孙大爷二, 三事(名人轶事)
著名作家孙犁生前和父亲同在《天津日报》工作。当然辈份是不同的。四九年时孙大爷已是名作家了,任报社的文艺科长, 相当于后来的部主任,而我父亲只是个刚入行的见习记者,时常羞愧的面对着被改成花脸的的稿子,恭恭敬敬地站着聆听着老报人的训斥。孙老曾写过一篇悼念文章《忆老邵》,说的就是我父亲的这位严师,一个非常有个性的天津新闻界的老前辈。父亲不是搞文学的,与孙老不在同一个部,若不是那场荒唐的“文化大革命” 本来两人是不会有多少接触的。风暴中,孙大爷和父亲一同沦为坛上的祭祀品,多次站在台上被挂牌子揪斗。后来又同其他“牛鬼蛇神”一道被扫地出门,到 “五。七”干校劳动改造。
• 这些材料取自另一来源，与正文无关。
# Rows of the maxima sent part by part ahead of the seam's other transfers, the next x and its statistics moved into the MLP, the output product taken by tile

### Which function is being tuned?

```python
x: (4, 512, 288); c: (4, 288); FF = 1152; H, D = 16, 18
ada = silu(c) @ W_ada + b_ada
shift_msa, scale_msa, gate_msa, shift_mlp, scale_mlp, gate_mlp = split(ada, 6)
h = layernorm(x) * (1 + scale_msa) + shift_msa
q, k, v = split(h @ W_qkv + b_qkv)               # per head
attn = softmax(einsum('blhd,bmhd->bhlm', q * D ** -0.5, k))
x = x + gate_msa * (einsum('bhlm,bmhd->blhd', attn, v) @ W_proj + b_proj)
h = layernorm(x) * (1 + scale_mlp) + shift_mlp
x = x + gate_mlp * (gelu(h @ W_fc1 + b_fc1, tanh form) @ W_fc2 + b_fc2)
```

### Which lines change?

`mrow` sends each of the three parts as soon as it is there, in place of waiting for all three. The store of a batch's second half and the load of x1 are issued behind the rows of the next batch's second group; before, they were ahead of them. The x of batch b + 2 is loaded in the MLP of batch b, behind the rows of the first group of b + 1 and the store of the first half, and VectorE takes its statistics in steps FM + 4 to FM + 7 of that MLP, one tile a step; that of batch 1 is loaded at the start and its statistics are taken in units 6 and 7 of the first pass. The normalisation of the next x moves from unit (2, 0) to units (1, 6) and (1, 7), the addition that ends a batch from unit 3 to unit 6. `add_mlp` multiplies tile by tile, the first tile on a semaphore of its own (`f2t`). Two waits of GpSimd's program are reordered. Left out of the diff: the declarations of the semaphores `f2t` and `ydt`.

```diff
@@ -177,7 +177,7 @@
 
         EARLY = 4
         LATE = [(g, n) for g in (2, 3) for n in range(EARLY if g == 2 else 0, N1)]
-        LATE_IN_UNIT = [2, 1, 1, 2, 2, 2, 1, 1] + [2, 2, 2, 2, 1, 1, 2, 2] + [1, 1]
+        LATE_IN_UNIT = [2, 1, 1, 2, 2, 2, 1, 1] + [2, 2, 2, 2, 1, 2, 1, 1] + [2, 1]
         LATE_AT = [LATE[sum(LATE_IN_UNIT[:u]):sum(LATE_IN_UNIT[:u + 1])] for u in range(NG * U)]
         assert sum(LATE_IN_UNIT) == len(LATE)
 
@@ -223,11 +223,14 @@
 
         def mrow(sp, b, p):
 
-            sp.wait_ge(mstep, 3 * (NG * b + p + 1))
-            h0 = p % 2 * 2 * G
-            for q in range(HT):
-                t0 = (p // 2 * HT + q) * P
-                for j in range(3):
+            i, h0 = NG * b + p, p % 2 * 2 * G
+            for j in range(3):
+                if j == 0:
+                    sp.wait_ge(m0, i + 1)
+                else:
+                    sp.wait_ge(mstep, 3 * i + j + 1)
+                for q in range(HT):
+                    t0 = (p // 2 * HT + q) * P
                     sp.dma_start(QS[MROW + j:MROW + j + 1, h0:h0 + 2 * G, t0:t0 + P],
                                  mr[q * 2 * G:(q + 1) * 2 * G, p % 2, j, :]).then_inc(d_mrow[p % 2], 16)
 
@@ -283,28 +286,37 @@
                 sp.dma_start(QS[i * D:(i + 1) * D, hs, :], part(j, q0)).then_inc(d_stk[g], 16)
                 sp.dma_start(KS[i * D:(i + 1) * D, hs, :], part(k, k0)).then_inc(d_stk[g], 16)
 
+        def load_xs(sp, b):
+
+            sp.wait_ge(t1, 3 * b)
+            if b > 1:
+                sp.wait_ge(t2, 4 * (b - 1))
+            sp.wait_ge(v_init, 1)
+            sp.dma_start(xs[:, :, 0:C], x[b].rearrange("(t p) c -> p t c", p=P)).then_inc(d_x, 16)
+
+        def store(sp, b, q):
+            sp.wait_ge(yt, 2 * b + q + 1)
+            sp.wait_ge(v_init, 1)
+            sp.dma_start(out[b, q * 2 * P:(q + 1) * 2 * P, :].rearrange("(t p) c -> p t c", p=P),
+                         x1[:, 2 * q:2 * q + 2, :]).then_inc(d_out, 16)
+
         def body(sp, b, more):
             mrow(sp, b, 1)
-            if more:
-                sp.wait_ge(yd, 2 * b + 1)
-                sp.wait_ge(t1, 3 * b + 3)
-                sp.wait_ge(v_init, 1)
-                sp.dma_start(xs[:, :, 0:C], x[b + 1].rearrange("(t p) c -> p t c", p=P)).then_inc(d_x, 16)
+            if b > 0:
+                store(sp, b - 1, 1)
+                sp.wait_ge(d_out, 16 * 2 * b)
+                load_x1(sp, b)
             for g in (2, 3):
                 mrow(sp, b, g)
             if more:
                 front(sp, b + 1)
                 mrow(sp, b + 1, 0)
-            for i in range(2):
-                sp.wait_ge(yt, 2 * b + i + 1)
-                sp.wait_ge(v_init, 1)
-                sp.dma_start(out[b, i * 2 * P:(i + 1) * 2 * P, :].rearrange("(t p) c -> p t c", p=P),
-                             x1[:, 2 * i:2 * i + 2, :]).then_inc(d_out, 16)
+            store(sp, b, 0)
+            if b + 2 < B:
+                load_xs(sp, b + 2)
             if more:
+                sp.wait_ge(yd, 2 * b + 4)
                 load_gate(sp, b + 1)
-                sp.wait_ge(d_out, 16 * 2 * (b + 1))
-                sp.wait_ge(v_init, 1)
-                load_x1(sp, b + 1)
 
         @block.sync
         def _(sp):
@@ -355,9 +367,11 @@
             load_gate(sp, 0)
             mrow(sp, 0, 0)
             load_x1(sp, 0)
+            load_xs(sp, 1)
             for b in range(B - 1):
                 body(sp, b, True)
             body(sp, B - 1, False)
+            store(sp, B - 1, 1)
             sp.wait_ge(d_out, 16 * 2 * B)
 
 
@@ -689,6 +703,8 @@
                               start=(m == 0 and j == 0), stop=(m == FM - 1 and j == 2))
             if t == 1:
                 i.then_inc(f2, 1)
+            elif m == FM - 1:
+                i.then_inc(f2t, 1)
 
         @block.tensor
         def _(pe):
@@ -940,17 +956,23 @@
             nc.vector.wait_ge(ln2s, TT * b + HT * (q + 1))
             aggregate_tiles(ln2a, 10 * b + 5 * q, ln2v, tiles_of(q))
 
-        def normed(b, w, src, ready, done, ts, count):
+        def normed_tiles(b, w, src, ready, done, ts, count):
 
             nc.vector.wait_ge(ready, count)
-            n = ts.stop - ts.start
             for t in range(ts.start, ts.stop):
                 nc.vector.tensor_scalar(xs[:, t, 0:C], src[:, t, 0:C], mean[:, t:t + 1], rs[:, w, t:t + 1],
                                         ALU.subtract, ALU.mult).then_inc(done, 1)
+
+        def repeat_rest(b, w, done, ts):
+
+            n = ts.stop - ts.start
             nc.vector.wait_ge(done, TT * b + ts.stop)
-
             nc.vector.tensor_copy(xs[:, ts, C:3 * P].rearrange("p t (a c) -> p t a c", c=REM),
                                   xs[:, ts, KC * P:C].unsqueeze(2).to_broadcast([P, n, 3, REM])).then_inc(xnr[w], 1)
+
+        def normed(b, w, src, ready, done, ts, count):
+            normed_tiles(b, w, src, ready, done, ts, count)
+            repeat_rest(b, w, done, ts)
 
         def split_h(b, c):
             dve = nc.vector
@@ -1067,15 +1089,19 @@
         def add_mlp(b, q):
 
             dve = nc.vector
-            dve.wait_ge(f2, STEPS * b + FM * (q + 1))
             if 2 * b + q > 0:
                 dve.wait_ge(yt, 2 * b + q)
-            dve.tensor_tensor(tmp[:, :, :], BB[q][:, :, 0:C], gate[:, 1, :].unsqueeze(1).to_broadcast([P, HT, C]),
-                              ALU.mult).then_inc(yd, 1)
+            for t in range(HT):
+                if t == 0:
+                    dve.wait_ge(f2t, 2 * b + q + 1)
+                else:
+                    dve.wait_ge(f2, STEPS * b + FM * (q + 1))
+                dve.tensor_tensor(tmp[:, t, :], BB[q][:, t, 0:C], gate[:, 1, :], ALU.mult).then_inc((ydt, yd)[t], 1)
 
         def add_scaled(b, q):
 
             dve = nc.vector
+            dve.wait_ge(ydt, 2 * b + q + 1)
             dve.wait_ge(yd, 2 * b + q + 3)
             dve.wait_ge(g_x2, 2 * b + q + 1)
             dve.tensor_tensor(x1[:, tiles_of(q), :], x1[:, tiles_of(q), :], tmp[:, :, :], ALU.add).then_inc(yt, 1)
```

可能是为了羞辱这帮落魄的人,所有的“牛们 ”白天喂牛,晚间都被关进一间稍加改造的牛棚里。三,四十人人挤人睡在铺着稻草的一个大通铺上。父亲有幸被安排挨着孙大爷睡。为了便于监管,晚上不许关灯,起夜也不许出屋,门口放了一个大桶。因温度低,膀胱收缩,此处通宵热闹非凡,好似电视上热播的“超女“之类的选秀节目,通常是“ 你唱罢来,我登台”。要说演得也不差,人人各显身手,有道是“大弦嘈嘈如急雨,小弦切切如私语。嘈嘈切切错杂弹,大珠小珠落玉盘”。(对不起了白老,我糟践您的《琵笆行》了)。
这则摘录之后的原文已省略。